François 1er, roi de Navarre

février 24, 2008 on 4:25 | In Incongruités, Insolite, International | Commentaires fermés

Cette semaine a vu se dérouler un évènement d’une insondable gravité, la déclaration d’indépendance du Kosovo, jusque là province serbe. Lequel Kosovo a immédiatement été reconnu par les Etats-Unis et l’Union Eurpéenne, excusez du peu.

En apparence, quoi de plus classique que l’expression démocratique de la majorité d’origine albanaise, qui ne veut plus de la tutelle serbe, avec qui elle ne partage ni langue ni religion, et que la guerre civile a rendu sanglante?

Mais si l’on étend ce principe en apparence si positif, les conséquences seront monstrueuses. Par exemple, il y a la République serbe de Bosnie, qui, comme son nom ne l’indique pas, est un sous-ensemble non indépendant de la Fédération de Bosnie-Herzégovine. La majorité serbe de sa population rêve d’indépendance. Comment la leur refuser au nom des mêmes principes qui ont été appliqués pour démembrer la Serbie de sa province kosovare?

A partir de là, toute sécession de toute entité géographique devra être reconnue comme légitime dès lors qu’elle sera adossée à un vote rérérendaire et à une « identité » (un peuple? une religion? une langue? une histoire? plusieurs de ces facteurs?). Ainsi la province moldave de Transnistrie, à tendance pro-russe. Ainsi la province arménienne du Nagorny-Karabakh, ou les provinces géorgiennes d’Abkhazie ou d’Ossétie du Sud, elles aussi pro-russes.

Ensuite la partition de l’Ukraine, entre l’Est pro-russe et l’Ouest pro-européen. Bien sûr cela légitime aussi la partition de Chypre entre la fraction majoritaire d’orgine grecque et la fraction à inclination pro-turque, qui, soit dit en passant, est un territoire de l’UE sous occupation militaire externe.

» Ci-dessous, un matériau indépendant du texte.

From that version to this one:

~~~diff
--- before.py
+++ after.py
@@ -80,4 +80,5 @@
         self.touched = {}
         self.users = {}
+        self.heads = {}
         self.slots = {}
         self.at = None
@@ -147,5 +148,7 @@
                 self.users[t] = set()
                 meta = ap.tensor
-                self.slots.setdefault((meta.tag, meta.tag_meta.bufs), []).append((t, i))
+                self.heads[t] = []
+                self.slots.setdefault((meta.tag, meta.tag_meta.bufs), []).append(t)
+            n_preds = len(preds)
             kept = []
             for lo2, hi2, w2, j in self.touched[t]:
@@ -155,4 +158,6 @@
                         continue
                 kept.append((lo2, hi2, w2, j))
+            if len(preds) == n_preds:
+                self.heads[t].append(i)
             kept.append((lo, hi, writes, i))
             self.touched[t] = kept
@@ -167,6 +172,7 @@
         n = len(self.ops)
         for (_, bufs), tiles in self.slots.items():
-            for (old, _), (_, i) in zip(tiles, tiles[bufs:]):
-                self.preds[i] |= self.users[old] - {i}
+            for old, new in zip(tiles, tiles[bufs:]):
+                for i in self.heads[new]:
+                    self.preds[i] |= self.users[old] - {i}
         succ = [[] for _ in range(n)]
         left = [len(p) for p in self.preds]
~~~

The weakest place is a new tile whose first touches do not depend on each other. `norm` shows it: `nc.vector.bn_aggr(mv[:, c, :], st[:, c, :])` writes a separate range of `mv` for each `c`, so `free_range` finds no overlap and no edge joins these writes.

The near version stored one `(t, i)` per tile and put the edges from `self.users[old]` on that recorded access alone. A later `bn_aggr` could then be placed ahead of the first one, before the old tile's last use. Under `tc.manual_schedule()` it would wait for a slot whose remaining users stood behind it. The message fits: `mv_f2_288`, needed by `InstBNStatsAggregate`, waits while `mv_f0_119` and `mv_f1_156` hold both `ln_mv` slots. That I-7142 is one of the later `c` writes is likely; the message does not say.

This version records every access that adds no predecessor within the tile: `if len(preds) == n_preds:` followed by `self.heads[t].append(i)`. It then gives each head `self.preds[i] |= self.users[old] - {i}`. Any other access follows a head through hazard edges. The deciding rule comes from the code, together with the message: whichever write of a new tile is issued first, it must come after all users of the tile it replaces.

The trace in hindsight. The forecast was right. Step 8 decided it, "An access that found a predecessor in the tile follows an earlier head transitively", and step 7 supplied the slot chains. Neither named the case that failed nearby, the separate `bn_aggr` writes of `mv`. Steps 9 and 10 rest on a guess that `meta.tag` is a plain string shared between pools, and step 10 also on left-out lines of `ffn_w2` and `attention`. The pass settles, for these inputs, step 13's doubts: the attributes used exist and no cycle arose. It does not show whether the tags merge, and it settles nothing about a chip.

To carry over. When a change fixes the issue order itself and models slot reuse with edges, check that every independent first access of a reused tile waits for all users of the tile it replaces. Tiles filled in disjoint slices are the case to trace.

Puis il va falloir accepter le démembrement des pays baltes, où vivent des minorités russophones maltraitées par des Etats désireux de gommer toute trace d’une russification forcée et douloureuse. La Roumanie ne coupera pas à l’indépendance d’une Transylvanie d’origine hongroise, sur fond de querelle linguistique.

La France elle-même devra constater que beaucoup d’alsaciens se trouvent plus de points communs avec l’autre côté, allemand, du Rhin qu’avec Marseille.

Bien que pays basque espagnol, Corse, Nouvelle Calédonie et Québec aient rejeté par référendum des mouvements d’indépendance, il se trouvera bien dans ces territoires des poches à majorité indépendantiste, qui deviendront autant d’Etats.

Et la Belgique cessera d’exister. Sans parler de la Suisse.

Et à l’intérieur de chacun de ces nouveaux Etats, chaque poche identitaire, si petite soit-elle, pourra revendiquer son indépendance au nom de ces beaux principes et du précédent kossovar. Une province, puis une ville, un village, une rue même pourront revendiquer leur différence comme droit à l’indépendance.

Jean Lassalle pourra être Président de la République de la Vallée d’Aspe. Georges Frèche verra enfin réalisé son rêve de Septimanie, nom grandiloquent qu’il avait voulu donner à la région Languedoc-Roussillon. François Bayrou pourra ressuciter le royaume de Navarre d’Henri IV. Prendra-t-il le nom de François 1er? Bertrand Delanoë se verrait certainement bien chef d’un Etat Parisien. Sera-ce une théocratie comme le Vatican, avec BD en pape, ou une principauté comme Andorre ou le Liechtenstein, dont il serait prince, ou seulement un grand-duché comme le Luxembourg, dont il serait Grand-Duc?

De toute façon, il se trouvera toujours des régions riches pour vouloir se détacher des régions pauvres, comme veulent le faire les flamands belges, dont certains ont assez de payer pour les wallons. C’est aussi ce que veut Umberto Bossi, qui veut détacher l’Italie du nord des régions plus pauvres du sud. Cela permettrait aussi à Bertrand Delanoë de ne plus dépendre des autres (Etat, région, communes limitrophes) pour sa chère ville de Paris, ce qui lui vaut aujourd’hui les déboires que l’on sait pour ses chers Vélib’.

Ce qui serait intéressant si ce n’était aussi tragique, c’est que, plus les pauvres veulent rejoindre les riches (cf l’article précédent, Requiem pour la Loi), plus les riches veulent larguer les pauvres. Donc les pauvres s’accrochent par tous les moyens, et les riches les décrochent de même…
Et si c’était cela, le mouvement perpétuel?